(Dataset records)
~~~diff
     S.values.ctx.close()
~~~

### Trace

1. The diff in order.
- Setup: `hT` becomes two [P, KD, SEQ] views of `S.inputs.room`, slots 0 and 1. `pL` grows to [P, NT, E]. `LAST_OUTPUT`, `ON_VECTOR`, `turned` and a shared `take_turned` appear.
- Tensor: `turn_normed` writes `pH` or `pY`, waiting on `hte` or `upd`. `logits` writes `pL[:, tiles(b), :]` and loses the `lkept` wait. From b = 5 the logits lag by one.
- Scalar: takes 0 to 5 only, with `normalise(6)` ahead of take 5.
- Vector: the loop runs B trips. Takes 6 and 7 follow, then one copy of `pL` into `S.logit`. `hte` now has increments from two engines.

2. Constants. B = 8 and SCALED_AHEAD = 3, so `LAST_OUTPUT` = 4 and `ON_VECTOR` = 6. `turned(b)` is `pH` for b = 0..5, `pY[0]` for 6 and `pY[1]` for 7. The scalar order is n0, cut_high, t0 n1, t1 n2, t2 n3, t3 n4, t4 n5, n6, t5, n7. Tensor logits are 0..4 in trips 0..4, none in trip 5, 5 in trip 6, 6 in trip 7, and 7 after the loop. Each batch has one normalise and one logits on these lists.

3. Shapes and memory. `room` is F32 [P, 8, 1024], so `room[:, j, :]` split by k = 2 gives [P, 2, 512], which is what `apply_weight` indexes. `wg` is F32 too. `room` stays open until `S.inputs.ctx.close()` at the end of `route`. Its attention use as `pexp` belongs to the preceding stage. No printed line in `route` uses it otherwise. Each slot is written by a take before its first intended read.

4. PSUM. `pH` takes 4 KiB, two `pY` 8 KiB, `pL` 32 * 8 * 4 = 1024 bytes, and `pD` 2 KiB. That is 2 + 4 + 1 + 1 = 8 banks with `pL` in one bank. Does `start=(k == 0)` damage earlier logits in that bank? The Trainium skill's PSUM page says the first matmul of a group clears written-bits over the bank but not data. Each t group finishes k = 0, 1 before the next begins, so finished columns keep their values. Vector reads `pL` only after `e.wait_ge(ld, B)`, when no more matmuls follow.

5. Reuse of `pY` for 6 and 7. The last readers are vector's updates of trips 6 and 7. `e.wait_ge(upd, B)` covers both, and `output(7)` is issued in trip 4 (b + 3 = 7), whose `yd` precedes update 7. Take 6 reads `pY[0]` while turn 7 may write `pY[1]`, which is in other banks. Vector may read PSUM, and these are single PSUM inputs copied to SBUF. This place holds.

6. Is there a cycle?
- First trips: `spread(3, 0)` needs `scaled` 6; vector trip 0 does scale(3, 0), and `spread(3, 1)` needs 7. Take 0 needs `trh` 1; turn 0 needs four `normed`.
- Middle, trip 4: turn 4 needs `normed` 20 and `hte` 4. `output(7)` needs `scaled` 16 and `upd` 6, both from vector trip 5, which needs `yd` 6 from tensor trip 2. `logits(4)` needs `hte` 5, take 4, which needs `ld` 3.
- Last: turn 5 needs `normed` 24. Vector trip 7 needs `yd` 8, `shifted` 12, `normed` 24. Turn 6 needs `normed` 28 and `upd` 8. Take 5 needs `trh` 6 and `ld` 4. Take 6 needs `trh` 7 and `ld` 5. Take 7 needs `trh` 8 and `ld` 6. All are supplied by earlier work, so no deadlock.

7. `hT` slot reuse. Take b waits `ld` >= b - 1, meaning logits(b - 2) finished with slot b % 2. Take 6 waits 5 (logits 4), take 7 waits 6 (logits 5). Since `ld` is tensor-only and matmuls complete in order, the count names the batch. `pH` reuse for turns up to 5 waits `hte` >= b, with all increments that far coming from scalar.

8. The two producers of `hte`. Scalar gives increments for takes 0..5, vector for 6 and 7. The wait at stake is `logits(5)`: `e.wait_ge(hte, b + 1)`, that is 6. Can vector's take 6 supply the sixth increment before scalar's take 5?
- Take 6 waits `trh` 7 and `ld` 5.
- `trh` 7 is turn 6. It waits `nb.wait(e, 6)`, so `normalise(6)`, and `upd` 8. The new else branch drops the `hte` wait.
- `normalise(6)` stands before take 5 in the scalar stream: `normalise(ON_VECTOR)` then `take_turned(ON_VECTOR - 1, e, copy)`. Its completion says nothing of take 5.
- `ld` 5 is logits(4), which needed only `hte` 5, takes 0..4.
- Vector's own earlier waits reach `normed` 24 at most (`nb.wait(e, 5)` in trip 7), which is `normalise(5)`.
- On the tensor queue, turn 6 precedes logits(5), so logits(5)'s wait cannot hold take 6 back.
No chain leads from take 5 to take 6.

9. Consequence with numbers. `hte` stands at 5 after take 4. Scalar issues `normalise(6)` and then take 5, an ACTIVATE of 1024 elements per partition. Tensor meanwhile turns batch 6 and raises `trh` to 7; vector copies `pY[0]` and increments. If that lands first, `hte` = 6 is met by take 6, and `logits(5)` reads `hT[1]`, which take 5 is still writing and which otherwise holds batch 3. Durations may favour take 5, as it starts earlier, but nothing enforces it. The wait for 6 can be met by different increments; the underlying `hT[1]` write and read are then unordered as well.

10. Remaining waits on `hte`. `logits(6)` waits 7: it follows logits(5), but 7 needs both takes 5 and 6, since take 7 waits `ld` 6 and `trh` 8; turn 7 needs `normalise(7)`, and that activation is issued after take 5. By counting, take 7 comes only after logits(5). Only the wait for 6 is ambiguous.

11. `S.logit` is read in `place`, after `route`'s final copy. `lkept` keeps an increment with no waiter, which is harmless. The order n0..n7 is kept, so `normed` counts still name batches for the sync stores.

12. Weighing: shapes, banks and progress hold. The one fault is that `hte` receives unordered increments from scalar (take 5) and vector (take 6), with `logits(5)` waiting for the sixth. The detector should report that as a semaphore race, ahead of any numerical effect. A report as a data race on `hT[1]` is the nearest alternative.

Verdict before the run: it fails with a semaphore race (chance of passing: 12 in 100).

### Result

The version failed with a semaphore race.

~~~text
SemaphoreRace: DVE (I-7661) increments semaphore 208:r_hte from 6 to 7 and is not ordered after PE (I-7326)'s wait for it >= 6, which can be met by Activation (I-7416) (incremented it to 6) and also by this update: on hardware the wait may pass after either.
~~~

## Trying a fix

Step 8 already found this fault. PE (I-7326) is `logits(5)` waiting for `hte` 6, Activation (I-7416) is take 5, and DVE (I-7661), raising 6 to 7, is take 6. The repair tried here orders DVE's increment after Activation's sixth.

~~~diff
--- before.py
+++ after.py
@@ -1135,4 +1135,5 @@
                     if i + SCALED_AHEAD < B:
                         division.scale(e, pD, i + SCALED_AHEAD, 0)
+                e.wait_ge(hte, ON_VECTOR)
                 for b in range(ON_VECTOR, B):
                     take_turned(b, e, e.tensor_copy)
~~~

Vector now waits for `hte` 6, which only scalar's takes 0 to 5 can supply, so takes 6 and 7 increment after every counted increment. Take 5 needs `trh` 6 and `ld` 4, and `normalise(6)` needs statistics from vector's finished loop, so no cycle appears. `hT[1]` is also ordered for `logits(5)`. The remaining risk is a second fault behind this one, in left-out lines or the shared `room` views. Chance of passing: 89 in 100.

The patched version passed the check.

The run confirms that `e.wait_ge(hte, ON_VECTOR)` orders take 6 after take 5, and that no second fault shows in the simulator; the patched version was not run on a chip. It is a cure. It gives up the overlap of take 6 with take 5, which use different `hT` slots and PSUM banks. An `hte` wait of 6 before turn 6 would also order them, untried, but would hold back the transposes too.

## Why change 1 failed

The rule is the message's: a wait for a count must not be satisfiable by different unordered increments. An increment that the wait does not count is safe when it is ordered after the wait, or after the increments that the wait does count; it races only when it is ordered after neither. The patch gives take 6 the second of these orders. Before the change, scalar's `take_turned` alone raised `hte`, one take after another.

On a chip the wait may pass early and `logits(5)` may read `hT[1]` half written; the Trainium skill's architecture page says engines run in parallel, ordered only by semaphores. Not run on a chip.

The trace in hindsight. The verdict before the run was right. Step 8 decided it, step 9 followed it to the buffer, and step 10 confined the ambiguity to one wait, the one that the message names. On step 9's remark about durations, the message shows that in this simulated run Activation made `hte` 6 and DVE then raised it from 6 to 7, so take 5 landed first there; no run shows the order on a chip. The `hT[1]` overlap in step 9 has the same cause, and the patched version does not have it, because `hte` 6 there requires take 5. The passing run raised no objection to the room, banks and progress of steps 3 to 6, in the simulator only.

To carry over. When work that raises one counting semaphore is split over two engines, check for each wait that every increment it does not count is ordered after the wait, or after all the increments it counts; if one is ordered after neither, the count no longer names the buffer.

» **WORK TO BE COMPLETED**
Search the entries above for "lkept". Show every line that has it.

» **ANSWER SPACE**
- Tensor: `turn_normed` writes `pH` or `pY`, waiting on `hte` or `upd`. `logits` writes `pL[:, tiles(b), :]` and loses the `lkept` wait. From b = 5 the logits lag by one.
11. `S.logit` is read in `place`, after `route`'s final copy. `lkept` keeps an increment with no waiter, which is harmless. The order n0..n7 is kept, so `normed` counts still name batches for the sync stores.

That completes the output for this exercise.